▸ **About this exercise**
Pull out of the data below the stretch of lines bounded by the one containing "-315,100 +323,77 @@" and the one containing "sr, sp_, lr", both bounds included, unchanged.

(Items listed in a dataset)
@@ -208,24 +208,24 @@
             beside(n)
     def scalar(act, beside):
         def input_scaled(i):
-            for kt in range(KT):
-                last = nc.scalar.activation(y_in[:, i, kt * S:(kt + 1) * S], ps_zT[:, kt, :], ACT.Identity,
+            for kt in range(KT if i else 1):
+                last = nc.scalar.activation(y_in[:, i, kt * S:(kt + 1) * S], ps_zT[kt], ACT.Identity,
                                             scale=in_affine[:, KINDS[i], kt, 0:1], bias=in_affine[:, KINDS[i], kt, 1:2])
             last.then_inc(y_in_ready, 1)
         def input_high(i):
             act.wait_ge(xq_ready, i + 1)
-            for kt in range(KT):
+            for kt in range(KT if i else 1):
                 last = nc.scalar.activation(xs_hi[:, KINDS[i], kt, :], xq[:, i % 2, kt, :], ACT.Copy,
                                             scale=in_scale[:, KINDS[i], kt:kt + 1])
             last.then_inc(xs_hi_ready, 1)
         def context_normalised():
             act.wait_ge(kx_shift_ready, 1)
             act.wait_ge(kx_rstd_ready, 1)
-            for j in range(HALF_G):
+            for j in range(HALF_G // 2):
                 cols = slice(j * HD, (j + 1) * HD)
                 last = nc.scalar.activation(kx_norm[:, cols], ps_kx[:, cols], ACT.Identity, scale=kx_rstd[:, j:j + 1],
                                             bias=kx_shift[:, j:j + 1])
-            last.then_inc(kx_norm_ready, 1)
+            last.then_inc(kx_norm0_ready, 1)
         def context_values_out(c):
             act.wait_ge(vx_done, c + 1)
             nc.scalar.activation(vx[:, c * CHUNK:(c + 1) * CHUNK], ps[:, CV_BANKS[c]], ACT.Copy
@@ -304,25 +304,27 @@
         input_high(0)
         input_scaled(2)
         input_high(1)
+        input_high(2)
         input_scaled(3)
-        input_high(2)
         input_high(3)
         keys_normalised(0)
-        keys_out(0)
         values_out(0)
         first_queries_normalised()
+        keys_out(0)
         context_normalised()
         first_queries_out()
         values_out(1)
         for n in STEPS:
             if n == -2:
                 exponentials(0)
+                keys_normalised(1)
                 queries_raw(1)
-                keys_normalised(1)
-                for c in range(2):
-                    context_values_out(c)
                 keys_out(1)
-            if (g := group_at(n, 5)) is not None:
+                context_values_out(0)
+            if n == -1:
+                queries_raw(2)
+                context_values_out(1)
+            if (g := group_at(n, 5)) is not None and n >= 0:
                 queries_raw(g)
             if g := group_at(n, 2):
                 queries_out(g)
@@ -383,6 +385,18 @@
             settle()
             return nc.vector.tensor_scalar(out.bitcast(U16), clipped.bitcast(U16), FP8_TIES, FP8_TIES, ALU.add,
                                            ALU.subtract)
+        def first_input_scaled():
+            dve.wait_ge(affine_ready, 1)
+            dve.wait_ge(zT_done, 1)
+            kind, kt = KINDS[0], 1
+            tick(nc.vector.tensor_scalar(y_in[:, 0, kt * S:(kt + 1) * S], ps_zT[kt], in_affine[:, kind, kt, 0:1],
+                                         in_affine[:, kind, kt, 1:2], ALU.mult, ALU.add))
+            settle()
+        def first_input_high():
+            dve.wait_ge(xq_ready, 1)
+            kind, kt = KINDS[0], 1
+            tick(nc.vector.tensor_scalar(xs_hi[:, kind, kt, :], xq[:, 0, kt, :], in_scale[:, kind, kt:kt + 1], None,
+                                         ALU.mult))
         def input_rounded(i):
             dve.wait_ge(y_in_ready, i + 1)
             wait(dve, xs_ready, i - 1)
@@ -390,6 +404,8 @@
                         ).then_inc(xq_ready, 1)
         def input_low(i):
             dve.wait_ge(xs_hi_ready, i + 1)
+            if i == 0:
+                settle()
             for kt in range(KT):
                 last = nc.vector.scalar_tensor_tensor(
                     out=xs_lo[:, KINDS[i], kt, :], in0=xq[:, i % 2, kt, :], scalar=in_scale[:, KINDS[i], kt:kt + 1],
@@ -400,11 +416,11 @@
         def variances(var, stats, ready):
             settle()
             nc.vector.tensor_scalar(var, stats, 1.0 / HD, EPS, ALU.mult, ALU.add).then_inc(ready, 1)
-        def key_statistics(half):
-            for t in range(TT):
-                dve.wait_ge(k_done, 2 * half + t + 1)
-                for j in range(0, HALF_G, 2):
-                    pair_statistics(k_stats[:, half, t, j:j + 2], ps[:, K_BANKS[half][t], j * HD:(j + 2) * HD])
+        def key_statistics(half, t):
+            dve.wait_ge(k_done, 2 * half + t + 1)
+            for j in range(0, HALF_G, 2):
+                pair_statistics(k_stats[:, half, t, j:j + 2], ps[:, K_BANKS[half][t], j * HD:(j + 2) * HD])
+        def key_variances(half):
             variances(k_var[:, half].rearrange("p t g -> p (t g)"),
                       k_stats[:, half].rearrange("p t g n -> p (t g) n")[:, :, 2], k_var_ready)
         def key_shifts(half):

--

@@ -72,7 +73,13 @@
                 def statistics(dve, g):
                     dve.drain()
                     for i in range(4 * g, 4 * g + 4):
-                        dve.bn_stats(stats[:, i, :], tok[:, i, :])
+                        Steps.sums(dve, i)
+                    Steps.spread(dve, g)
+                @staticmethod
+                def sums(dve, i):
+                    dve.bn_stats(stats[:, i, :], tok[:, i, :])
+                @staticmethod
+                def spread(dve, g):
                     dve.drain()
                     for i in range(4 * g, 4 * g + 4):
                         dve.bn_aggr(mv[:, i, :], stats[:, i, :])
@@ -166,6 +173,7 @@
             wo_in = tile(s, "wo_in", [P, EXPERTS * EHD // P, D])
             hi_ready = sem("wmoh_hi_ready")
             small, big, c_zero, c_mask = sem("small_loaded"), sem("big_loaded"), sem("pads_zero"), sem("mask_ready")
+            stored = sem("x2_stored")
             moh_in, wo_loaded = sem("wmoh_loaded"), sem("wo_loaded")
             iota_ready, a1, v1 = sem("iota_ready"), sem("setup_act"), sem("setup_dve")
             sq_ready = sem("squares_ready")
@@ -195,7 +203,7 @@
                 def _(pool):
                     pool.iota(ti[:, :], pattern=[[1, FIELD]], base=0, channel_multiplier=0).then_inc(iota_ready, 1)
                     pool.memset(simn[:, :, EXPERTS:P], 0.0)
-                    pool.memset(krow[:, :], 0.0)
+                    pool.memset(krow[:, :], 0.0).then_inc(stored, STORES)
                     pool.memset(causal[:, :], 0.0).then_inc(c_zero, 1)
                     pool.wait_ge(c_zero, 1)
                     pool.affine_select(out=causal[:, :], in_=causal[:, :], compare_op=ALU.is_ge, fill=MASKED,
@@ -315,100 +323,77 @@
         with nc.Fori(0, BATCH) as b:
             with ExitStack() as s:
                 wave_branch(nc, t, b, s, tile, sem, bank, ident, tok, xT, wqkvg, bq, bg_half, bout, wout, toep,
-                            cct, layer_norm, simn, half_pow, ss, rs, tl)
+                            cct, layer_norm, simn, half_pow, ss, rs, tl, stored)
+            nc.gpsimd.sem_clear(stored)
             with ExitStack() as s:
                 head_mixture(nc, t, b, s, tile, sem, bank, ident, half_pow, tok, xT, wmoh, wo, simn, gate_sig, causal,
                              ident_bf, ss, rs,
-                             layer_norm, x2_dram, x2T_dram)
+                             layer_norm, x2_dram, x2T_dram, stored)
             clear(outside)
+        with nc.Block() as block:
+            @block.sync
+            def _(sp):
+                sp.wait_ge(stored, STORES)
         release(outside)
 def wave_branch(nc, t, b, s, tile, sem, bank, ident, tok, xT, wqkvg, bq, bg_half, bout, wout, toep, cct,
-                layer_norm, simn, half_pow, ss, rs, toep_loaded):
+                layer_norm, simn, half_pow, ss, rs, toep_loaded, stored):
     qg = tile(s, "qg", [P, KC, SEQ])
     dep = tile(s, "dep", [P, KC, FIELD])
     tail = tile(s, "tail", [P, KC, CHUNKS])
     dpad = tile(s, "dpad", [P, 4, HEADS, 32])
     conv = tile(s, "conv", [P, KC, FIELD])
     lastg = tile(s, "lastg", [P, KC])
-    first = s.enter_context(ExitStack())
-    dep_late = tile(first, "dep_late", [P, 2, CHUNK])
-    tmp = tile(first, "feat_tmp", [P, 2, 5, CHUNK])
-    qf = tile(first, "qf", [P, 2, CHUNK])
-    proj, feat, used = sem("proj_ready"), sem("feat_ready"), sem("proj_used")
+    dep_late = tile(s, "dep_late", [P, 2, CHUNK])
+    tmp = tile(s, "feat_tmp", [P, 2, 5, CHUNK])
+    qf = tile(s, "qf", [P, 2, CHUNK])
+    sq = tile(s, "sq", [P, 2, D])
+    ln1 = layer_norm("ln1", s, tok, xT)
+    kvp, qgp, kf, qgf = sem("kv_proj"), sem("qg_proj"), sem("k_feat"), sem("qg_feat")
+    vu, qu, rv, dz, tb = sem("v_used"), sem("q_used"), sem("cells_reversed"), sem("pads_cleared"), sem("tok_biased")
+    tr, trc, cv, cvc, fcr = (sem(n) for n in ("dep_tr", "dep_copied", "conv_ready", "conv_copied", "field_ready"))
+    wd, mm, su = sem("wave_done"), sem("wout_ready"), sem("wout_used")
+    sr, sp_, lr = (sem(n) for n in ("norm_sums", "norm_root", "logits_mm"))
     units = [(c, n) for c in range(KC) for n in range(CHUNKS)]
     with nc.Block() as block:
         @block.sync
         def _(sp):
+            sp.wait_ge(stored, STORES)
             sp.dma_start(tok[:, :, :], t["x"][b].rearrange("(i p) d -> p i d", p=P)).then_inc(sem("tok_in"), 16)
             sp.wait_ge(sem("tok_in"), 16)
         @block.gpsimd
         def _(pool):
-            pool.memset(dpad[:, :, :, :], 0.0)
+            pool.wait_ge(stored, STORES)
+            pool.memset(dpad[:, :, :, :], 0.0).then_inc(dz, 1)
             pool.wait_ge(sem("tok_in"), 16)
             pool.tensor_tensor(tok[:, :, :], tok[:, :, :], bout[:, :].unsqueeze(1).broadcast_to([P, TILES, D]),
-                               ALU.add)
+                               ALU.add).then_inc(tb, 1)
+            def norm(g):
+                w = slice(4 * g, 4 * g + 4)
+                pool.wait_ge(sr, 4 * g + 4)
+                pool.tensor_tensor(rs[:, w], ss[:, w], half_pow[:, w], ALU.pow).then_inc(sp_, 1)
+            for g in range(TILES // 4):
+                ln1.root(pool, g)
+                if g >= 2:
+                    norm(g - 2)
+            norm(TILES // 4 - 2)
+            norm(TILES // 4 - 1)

▸ **Output below**
@@ -315,100 +323,77 @@
         with nc.Fori(0, BATCH) as b:
             with ExitStack() as s:
                 wave_branch(nc, t, b, s, tile, sem, bank, ident, tok, xT, wqkvg, bq, bg_half, bout, wout, toep,
-                            cct, layer_norm, simn, half_pow, ss, rs, tl)
+                            cct, layer_norm, simn, half_pow, ss, rs, tl, stored)
+            nc.gpsimd.sem_clear(stored)
             with ExitStack() as s:
                 head_mixture(nc, t, b, s, tile, sem, bank, ident, half_pow, tok, xT, wmoh, wo, simn, gate_sig, causal,
                              ident_bf, ss, rs,
-                             layer_norm, x2_dram, x2T_dram)
+                             layer_norm, x2_dram, x2T_dram, stored)
             clear(outside)
+        with nc.Block() as block:
+            @block.sync
+            def _(sp):
+                sp.wait_ge(stored, STORES)
         release(outside)
 def wave_branch(nc, t, b, s, tile, sem, bank, ident, tok, xT, wqkvg, bq, bg_half, bout, wout, toep, cct,
-                layer_norm, simn, half_pow, ss, rs, toep_loaded):
+                layer_norm, simn, half_pow, ss, rs, toep_loaded, stored):
     qg = tile(s, "qg", [P, KC, SEQ])
     dep = tile(s, "dep", [P, KC, FIELD])
     tail = tile(s, "tail", [P, KC, CHUNKS])
     dpad = tile(s, "dpad", [P, 4, HEADS, 32])
     conv = tile(s, "conv", [P, KC, FIELD])
     lastg = tile(s, "lastg", [P, KC])
-    first = s.enter_context(ExitStack())
-    dep_late = tile(first, "dep_late", [P, 2, CHUNK])
-    tmp = tile(first, "feat_tmp", [P, 2, 5, CHUNK])
-    qf = tile(first, "qf", [P, 2, CHUNK])
-    proj, feat, used = sem("proj_ready"), sem("feat_ready"), sem("proj_used")
+    dep_late = tile(s, "dep_late", [P, 2, CHUNK])
+    tmp = tile(s, "feat_tmp", [P, 2, 5, CHUNK])
+    qf = tile(s, "qf", [P, 2, CHUNK])
+    sq = tile(s, "sq", [P, 2, D])
+    ln1 = layer_norm("ln1", s, tok, xT)
+    kvp, qgp, kf, qgf = sem("kv_proj"), sem("qg_proj"), sem("k_feat"), sem("qg_feat")
+    vu, qu, rv, dz, tb = sem("v_used"), sem("q_used"), sem("cells_reversed"), sem("pads_cleared"), sem("tok_biased")
+    tr, trc, cv, cvc, fcr = (sem(n) for n in ("dep_tr", "dep_copied", "conv_ready", "conv_copied", "field_ready"))
+    wd, mm, su = sem("wave_done"), sem("wout_ready"), sem("wout_used")
+    sr, sp_, lr = (sem(n) for n in ("norm_sums", "norm_root", "logits_mm"))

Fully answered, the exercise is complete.